When counseling parents about this, I ask them if the bedwetting bothers the child. If not, then it is usually not a problem. It typically doesn't interfere with a child's life until they are school age and want to participate in sleep-overs, or go to camp. If they are self-conscious about the enuresis, or shy away from these fun social activities, then it has become a problem.

In Jonathan's case, the bedwetting not only impacted his life, but greatly affected his parents as well. His father just couldn't fully accept that Jonathan could not control his bedwetting. Although he never became angry with Jonathan, the frustration and disappointment in his body language cut Jonathan to the quick. When his mom would come to Jonathan's defense, it usually ended up in an argument and Jonathan would quietly slip into his bedroom. He missed out on many sleep-overs for fear he would "have an accident". He always used the same excuse, "My parents won't let me". In this family, the enuresis had become a major issue and something had to be done.

Caitlin's case was entirely different. Mom had a healthy outlook on the bedwetting, and Caitlin couldn't care less about it. In this situation, the best thing to do is to leave well enough alone.

After ruling out a medical cause, the first step is to insure that the parents and child understand that this is not a voluntary act on the part of the child. Getting frustrated, angry, punishing the child, or setting unattainable goals are only going to work in a negative way.

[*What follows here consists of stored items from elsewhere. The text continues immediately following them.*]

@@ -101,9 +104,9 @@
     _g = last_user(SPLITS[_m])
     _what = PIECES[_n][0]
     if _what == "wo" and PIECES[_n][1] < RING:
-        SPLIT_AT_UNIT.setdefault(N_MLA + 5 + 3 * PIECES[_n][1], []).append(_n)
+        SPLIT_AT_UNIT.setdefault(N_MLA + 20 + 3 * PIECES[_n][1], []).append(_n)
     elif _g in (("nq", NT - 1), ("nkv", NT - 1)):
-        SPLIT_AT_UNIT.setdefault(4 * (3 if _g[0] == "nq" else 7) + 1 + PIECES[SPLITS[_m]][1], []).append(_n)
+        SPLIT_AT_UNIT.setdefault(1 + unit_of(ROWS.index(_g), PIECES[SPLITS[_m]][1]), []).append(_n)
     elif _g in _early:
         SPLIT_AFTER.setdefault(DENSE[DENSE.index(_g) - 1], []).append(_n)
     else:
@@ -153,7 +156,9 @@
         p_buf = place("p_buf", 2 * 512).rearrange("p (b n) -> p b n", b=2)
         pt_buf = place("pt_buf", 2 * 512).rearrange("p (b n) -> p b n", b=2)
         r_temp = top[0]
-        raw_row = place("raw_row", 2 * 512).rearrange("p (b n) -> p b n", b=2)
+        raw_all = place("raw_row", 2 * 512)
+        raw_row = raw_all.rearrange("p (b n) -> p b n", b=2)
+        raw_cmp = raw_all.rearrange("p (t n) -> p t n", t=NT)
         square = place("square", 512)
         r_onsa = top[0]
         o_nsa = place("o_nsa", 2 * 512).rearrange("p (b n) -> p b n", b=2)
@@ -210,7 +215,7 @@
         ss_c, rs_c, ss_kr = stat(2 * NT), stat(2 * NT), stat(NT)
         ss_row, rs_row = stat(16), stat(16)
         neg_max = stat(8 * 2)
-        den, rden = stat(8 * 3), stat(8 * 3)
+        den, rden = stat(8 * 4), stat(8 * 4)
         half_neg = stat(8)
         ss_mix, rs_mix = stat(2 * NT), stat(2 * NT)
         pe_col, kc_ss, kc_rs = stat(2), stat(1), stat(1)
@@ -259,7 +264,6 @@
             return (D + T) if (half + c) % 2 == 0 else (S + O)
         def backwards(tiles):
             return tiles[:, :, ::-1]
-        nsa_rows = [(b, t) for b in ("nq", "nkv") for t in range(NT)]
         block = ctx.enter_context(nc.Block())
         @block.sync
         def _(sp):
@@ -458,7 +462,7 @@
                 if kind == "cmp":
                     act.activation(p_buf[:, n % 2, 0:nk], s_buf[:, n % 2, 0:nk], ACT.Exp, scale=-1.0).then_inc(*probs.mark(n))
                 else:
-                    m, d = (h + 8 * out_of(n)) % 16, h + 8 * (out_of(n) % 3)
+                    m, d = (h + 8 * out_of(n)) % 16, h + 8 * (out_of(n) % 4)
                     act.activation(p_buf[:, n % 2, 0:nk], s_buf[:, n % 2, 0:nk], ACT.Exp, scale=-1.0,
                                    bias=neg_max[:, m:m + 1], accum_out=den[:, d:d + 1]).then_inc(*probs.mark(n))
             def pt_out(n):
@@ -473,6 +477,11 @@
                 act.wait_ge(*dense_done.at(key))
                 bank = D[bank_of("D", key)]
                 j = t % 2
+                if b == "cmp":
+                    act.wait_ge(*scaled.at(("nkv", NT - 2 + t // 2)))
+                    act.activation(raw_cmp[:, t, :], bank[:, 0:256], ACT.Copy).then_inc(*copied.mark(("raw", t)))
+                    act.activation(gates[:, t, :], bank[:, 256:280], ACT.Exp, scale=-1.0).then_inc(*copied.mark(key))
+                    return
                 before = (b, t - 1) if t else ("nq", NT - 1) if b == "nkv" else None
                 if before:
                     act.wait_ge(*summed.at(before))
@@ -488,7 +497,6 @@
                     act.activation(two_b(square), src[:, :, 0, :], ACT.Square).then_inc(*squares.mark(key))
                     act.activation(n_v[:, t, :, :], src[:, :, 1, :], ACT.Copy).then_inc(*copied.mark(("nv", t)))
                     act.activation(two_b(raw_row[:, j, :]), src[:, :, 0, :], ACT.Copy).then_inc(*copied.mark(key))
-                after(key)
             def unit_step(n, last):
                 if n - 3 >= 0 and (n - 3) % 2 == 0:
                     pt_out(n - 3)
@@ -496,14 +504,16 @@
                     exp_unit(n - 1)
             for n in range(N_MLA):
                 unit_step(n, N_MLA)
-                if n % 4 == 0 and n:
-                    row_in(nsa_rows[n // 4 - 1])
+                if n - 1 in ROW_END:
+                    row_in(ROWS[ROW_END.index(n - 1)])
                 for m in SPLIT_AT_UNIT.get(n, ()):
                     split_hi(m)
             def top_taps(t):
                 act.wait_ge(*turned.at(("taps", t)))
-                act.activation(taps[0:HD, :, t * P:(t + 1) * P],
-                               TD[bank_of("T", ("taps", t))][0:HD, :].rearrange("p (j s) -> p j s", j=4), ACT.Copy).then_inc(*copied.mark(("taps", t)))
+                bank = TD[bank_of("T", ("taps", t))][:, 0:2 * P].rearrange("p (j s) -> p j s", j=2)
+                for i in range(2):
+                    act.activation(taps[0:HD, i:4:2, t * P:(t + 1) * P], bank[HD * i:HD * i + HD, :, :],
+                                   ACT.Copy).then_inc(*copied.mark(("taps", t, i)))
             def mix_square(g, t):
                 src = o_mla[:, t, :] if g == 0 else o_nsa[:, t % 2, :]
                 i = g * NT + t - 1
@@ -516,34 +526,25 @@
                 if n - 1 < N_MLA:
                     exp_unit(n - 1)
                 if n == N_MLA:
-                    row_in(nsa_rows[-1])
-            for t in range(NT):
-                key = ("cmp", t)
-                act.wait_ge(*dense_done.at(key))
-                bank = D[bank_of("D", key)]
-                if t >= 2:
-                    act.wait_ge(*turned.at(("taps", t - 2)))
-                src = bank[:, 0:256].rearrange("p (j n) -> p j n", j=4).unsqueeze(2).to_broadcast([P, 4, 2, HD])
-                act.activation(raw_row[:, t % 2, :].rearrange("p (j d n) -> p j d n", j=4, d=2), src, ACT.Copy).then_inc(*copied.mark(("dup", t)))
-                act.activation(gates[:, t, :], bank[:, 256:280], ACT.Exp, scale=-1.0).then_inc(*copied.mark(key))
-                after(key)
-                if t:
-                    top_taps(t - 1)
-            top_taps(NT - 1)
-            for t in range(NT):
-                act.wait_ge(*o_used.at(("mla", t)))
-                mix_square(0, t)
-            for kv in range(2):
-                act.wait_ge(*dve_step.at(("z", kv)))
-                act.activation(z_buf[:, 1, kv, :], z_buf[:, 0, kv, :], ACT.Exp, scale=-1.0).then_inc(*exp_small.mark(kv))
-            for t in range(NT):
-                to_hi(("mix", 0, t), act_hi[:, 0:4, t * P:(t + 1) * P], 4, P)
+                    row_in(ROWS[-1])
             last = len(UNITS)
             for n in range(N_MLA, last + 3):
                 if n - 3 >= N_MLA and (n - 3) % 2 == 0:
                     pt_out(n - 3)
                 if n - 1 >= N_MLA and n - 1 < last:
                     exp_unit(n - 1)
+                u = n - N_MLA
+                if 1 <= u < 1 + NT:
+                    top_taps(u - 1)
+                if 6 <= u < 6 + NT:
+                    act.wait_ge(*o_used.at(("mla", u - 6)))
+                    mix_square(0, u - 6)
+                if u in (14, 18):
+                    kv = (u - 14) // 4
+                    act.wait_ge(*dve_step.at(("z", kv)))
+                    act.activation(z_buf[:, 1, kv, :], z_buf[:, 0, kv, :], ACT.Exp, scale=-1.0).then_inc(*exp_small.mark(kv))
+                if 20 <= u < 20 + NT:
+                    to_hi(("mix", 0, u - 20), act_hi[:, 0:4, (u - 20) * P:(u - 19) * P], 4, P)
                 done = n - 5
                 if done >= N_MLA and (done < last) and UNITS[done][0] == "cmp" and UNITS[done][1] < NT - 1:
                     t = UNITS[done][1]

If the child expresses a desire to be dry at night, the parents must have a "game plan" to operate from. A first step might be to have the child avoid excessive fluids right before bed, especially citrus juices or caffeinated soft drinks. The child should be made to urinate right before going to bed. They can set an alarm clock for the middle of the night (before they usually wet the bed) at which time they can get up and urinate before they wet the bed. If they have an accident, have them change their clothes on their own. They should be allowed to take responsibility, not out of punishment, but to give them control of the situation. I encourage parents to be very supportive and positive...try not to get frustrated. They should almost adopt a "laissez-faire" attitude. When the child has a dry night, give them the praise that they deserve. If they have an accident, down play it. Tell them it's not a big deal, try again tonight.

If this approach doesn't work, there is an alarm system that can be used. It is a cloth pad that fits in the front of the underpants and connects to a beeper-sized alarm that clips onto the pajamas. When the child starts to void and the urine makes contact with the pad, the alarm sounds. This wakes up the child and they can get up and empty their bladder. Before long the child will subconsciously stop the act of voiding before the alarm goes off. They will either get up and go to the bathroom, or successfully fall back to sleep without wetting. This method is successful in around 50-75% of all cases.

If this doesn't work, there is a medication that can be used called DDAVP(vasopressin). This is a hormone that is produced by the body and it is marketed in the form of a nasal spray. It is safe and is approved by the FDA for the treatment of enuresis. At bedtime, the child puts one spray in each nostril (they should blow their nose beforehand to facilitate the absorption). This is done every night. After a few weeks, if unsuccessful, this can be increased to three sprays and so on up to a maximum of four sprays a night. This has proved to be successful, and can be used in conjunction with the alarm system. Over time, the DDAVP can be gradually weaned off.

Jonathan had excellent results with the alarm system within a couple of weeks. Things were much better at home, and Jonathan and his father were going on a camping trip for the weekend with three other father-son pairs.

Caitlin was never bothered by her bedwetting and as a result nothing was done. I saw her six months later for a sore throat and as she and her mom were leaving, her mom told me, "Oh by the way, Caitlin hasn't wet the bed in over two months. I thought you'd like to know for her records.